Elixir and the BEAM VM are particularly good at this because of process isolation. Each process is independent, has its own memory, and if it crashes, other processes are unaffected. You can use this to create natural bulkheads:
defmodule MyApp.DependencyPool do
@moduledoc """
Manages separate process pools for each dependency,
preventing one slow dependency from consuming all resources.
"""
def child_spec(_opts) do
children = [
# Each dependency gets its own pool with its own limits
pool_spec(:payment_pool, MyApp.PaymentWorker, size: 10, max_overflow: 5),
pool_spec(:auth_pool, MyApp.AuthWorker, size: 20, max_overflow: 10),
pool_spec(:recommendation_pool, MyApp.RecommendationWorker, size: 5, max_overflow: 2),
pool_spec(:notification_pool, MyApp.NotificationWorker, size: 5, max_overflow: 5)
]
%{
id: __MODULE__,
type: :supervisor,
start: {Supervisor, :start_link, [children, [strategy: :one_for_one]]}
}
end
defp pool_spec(name, worker, opts) do
pool_opts = [
name: {:local, name},
worker_module: worker,
size: Keyword.fetch!(opts, :size),
max_overflow: Keyword.fetch!(opts, :max_overflow)
]
:poolboy.child_spec(name, pool_opts)
end
def call_dependency(pool_name, request, timeout \\ 5_000) do
try do
:poolboy.transaction(
pool_name,
fn worker -> GenServer.call(worker, {:request, request}, timeout) end,
timeout
)
catch
:exit, {:timeout, _} ->
{:error, :pool_timeout}
:exit, {:noproc, _} ->
{:error, :pool_unavailable}
end
end
end
In Kubernetes, you get another layer of bulkheading through resource limits.
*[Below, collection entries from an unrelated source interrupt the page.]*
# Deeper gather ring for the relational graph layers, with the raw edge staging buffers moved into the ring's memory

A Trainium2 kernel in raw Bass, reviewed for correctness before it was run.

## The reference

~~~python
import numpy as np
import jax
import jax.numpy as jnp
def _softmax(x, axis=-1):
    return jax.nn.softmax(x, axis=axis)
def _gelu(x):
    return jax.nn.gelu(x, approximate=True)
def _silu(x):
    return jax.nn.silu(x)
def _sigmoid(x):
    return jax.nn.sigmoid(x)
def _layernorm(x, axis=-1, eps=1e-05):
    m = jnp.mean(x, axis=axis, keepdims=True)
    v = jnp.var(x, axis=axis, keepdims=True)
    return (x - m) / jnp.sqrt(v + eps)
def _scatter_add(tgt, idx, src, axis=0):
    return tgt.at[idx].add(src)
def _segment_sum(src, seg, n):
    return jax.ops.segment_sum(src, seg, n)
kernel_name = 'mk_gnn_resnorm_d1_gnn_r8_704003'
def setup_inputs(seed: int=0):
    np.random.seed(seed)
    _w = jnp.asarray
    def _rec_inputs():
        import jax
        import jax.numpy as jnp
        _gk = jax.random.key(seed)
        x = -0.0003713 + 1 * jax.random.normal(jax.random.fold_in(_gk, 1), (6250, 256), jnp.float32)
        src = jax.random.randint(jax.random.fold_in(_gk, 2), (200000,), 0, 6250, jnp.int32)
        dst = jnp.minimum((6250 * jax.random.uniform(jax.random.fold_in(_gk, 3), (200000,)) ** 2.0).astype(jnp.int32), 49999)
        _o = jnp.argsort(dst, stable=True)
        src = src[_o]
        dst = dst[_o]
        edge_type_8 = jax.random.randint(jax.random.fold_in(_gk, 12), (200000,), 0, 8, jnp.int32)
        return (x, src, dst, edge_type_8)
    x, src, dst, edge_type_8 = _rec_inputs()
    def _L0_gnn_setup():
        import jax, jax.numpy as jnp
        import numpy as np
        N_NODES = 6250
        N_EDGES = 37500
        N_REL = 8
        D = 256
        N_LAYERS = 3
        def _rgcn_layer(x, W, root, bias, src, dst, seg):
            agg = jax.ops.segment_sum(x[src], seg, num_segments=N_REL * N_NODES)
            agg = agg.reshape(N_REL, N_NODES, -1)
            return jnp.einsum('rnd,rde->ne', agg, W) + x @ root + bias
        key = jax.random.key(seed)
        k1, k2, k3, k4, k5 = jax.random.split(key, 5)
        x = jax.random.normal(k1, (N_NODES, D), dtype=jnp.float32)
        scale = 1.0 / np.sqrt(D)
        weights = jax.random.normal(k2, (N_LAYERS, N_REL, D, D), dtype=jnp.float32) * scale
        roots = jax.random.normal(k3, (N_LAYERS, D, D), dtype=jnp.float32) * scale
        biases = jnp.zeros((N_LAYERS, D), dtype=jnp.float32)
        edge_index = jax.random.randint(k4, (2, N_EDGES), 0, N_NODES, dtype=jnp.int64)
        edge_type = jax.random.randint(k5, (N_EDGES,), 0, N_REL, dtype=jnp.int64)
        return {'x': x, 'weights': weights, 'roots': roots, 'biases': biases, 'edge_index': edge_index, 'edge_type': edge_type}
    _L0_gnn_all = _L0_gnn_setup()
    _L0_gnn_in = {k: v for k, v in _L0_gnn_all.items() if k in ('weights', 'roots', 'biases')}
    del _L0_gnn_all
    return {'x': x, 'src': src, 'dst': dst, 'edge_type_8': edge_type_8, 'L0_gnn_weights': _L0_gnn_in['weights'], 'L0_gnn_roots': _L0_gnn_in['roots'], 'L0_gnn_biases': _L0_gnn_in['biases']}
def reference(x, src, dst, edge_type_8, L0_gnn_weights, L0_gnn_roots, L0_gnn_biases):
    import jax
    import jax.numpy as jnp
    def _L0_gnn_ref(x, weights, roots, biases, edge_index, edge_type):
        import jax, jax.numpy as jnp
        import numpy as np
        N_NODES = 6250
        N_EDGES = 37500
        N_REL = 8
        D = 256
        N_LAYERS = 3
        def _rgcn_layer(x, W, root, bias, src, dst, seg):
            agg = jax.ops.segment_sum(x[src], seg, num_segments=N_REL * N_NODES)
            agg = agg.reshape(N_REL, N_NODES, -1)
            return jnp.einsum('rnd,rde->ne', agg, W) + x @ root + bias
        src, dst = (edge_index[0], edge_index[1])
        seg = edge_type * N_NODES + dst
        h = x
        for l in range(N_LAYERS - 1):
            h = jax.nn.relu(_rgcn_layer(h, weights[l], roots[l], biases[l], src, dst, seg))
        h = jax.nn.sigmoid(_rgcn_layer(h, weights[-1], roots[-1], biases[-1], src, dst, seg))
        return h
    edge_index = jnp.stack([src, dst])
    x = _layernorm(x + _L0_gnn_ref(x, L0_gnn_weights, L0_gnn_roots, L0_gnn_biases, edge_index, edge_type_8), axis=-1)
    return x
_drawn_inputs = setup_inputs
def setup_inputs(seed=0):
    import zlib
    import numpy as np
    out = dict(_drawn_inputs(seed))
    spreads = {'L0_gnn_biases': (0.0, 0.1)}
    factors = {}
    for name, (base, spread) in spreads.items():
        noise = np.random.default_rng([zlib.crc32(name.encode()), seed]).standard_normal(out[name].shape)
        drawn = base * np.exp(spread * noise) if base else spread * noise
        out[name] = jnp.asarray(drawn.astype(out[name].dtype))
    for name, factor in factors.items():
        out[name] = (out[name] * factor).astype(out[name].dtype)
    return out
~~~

Each service gets its own CPU and memory budget, so a runaway dependency cannot starve other services:
# k8s/deployment-with-bulkheads.yaml
apiVersion: apps/v1
kind: Deployment
metadata:
name: my-app
spec:
replicas: 3
template:
spec:
containers:
- name: app
image: myapp:latest
resources:
requests:
cpu: "250m"
memory: "256Mi"
limits:
cpu: "500m"
memory: "512Mi"
---
# Separate resource quotas per namespace act as bulkheads
apiVersion: v1
kind: ResourceQuota
metadata:
name: dependency-quota
namespace: payment-service
spec:
hard:
requests.cpu: "2"
requests.memory: "4Gi"
limits.cpu: "4"
limits.memory: "8Gi"
pods: "20"
---
# Network policies as another form of bulkhead
apiVersion: networking.k8s.io/v1
kind: NetworkPolicy
metadata:
name: payment-service-policy
namespace: payment-service
spec:
podSelector:
matchLabels:
app: payment-service
policyTypes:
- Ingress
ingress:
- from:
- namespaceSelector:
matchLabels:
name: my-app
ports:
- port: 8080
protocol: TCP
The combination of Elixir process isolation, connection pools, Kubernetes resource limits, and network policies gives you multiple layers of bulkheading. If the payment service goes haywire, it cannot consume all the CPU on the node, cannot exhaust your application’s connection pool for other services, and cannot affect processes handling requests that do not need payments.
Timeouts and retries
Timeouts and retries seem straightforward, but getting them wrong is one of the most common causes of cascading failures. Let’s start with what not to do.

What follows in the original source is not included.